O anúncio feito no começo de julho pelo presidente americano, Donald Trump, de que seu governo imporia tarifas de 50% sobre os produtos brasileiros, ajudou a colocar “fogo no parque” dos bolsonaristas. Isso porque Eduardo, um dos artífices das sanções contra o Brasil, vinha defendendo que apenas uma anistia “ampla, geral e irrestrita” no Congresso Nacional seria a solução para lidar com os impostos, enquanto Tarcísio passou a tentar debelar a crise via negociação com a Embaixada dos Estados Unidos.

O embate entre Eduardo e Tarcísio se tornou público e motivou uma força-tarefa entre Valdemar e os senadores Rogério Marinho (PL-RN) e Ciro Nogueira (PP-PI), que se reuniram em 15 de julho para discutir como apagar o incêndio. Eles então acionaram Jair e Flávio Bolsonaro, senador pelo PL do Rio, para intermediar uma pacificação entre os dois.

Na entrevista que deu ao site Poder360, às 16h, Bolsonaro já refletia o apelo feito pelos seus aliados. Ele disse que seu filho “não é favorável à medida aqui no Brasil” e que “ninguém está vibrando com a taxação”. Também afirmou que estava tudo pacificado entre Eduardo e Tarcísio, e que o filho “não é tão maduro, talhado para a política”.

O comentário sobre a maturidade enfureceu Eduardo, como mostrou o Estadão à época. Após a entrevista, o deputado escreveu ao pai: “Eu ia deixar de lado a histório [sic] do Tarcísio, mas graças aos elogios que você fez a mim no Poder 360 estou pensando em dar uma porrada nele, para ver se vc aprender. VTNC SEU INGRATO DO C……”. A mensagem, obtida da apreensão do celular do ex-presidente, foi revelada no relatório final em que a PF indiciou pai e filho por coação para impedir o julgamento da ação do golpe.

Pessoas próximas à família relatam que, naquela tarde, Eduardo ligou para Wajngarten se queixando da entrevista do pai, que rebaixava a sua articulação no exterior e fortalecia Tarcísio para 2026. O advogado então fez contato com Malafaia, um dos poucos aliados com ascendência sobre Bolsonaro, para botar panos quentes na crise. O deputado e o pastor, que vinha criticando publicamente as atitudes do filho do ex-presidente, reataram a relação numa ligação com a presença de Wajngarten e Figueiredo.

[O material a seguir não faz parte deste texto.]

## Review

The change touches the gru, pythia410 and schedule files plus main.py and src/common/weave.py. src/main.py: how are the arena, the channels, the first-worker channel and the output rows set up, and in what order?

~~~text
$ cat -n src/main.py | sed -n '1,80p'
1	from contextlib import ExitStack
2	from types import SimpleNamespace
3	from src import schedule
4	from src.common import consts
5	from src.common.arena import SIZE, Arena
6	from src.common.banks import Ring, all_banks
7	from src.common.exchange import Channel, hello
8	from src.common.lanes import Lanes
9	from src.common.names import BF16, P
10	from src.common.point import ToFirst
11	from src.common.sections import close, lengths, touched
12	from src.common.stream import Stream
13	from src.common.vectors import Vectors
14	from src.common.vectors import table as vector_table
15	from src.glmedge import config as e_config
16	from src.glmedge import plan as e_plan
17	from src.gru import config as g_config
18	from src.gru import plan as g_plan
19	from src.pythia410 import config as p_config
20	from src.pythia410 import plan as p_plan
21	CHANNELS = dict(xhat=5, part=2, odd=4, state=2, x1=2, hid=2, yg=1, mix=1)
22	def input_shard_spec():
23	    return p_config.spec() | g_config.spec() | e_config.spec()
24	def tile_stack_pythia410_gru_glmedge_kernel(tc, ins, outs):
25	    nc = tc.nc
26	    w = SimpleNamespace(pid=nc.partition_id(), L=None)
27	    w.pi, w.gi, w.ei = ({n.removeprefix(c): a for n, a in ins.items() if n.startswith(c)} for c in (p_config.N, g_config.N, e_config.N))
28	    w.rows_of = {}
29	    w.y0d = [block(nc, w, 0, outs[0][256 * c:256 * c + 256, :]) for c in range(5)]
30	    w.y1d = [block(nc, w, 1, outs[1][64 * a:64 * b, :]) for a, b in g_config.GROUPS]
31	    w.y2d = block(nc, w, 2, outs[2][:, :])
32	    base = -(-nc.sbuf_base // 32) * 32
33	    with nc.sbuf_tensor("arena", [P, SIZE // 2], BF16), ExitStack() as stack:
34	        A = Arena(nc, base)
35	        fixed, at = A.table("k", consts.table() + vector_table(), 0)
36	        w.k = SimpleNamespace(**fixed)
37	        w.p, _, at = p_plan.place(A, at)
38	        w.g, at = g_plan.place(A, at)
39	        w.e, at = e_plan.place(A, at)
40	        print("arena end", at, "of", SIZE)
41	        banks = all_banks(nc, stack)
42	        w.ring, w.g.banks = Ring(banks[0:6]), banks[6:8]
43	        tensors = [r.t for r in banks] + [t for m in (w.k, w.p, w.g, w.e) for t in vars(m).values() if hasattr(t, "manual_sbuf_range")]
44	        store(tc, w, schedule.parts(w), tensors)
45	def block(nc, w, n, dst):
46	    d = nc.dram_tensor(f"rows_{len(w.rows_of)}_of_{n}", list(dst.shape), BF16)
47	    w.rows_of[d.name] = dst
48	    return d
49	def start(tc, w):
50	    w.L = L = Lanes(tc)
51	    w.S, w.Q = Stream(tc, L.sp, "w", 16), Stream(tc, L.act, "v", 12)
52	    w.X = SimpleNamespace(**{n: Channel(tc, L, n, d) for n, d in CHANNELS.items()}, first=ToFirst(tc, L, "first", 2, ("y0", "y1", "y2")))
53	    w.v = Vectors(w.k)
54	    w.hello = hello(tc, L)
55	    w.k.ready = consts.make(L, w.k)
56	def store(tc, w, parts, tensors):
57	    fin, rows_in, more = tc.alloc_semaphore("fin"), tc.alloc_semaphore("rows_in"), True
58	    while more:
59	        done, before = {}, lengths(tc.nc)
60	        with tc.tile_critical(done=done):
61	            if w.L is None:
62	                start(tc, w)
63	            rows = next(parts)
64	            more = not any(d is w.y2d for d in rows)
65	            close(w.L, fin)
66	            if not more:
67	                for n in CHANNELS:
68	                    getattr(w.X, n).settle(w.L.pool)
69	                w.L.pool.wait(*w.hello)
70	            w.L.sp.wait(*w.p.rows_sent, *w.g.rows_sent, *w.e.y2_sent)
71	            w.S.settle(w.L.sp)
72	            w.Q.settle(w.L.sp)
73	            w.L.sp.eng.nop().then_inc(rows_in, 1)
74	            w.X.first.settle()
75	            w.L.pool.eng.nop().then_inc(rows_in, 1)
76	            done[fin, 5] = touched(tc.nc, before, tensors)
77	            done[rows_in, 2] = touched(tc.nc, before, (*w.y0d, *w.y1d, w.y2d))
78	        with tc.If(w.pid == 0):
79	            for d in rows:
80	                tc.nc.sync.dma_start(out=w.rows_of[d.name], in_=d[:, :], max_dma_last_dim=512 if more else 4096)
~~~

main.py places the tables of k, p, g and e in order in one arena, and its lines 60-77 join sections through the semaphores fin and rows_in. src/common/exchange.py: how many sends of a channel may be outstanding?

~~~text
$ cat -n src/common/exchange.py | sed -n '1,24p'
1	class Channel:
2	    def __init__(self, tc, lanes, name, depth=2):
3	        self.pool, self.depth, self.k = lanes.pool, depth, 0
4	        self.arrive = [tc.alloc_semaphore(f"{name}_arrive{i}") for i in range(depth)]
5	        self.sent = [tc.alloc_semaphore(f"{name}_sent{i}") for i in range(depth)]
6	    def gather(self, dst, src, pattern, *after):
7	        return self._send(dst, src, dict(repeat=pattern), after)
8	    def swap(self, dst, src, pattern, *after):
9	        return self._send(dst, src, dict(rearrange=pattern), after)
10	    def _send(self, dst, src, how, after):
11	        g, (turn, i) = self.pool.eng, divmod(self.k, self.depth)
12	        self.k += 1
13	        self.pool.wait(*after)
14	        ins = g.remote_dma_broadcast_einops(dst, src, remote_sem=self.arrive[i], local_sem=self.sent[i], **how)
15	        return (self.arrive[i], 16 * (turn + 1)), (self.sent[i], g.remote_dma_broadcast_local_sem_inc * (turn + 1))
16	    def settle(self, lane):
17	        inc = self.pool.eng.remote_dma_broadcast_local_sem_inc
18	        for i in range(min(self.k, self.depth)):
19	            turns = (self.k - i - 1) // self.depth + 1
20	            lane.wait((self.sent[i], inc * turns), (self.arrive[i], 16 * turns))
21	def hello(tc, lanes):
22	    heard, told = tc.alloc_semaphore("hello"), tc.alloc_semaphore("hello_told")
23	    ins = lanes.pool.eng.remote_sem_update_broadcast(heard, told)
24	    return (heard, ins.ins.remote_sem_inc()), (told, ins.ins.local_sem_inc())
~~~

Às 18h39 daquele dia, Malafaia enviou um áudio a Bolsonaro, cujo teor foi exposto pela PF: “Presidente, você me desculpa. Você podia até defender Tarcívio. Agora, você queimar seu garoto, aí não. Isso é um erro estratégico, de alto grau. Você não tinha que bater no rapaz. Olha o trabalho que o cara está fazendo junto a autoridades, falando com os principais assessores de Donald Trump… Aí você errou, mas errou feio”.

A conversa fez Bolsonaro mudar o tom de novo em relação aos papéis do deputado federal e do governador paulista na crise. Na entrevista que deu à CNN Brasil na mesma noite, o ex-presidente passou a defender Eduardo e criticar Tarcísio, sobre quem tinha dito pouco antes que não tinha críticas.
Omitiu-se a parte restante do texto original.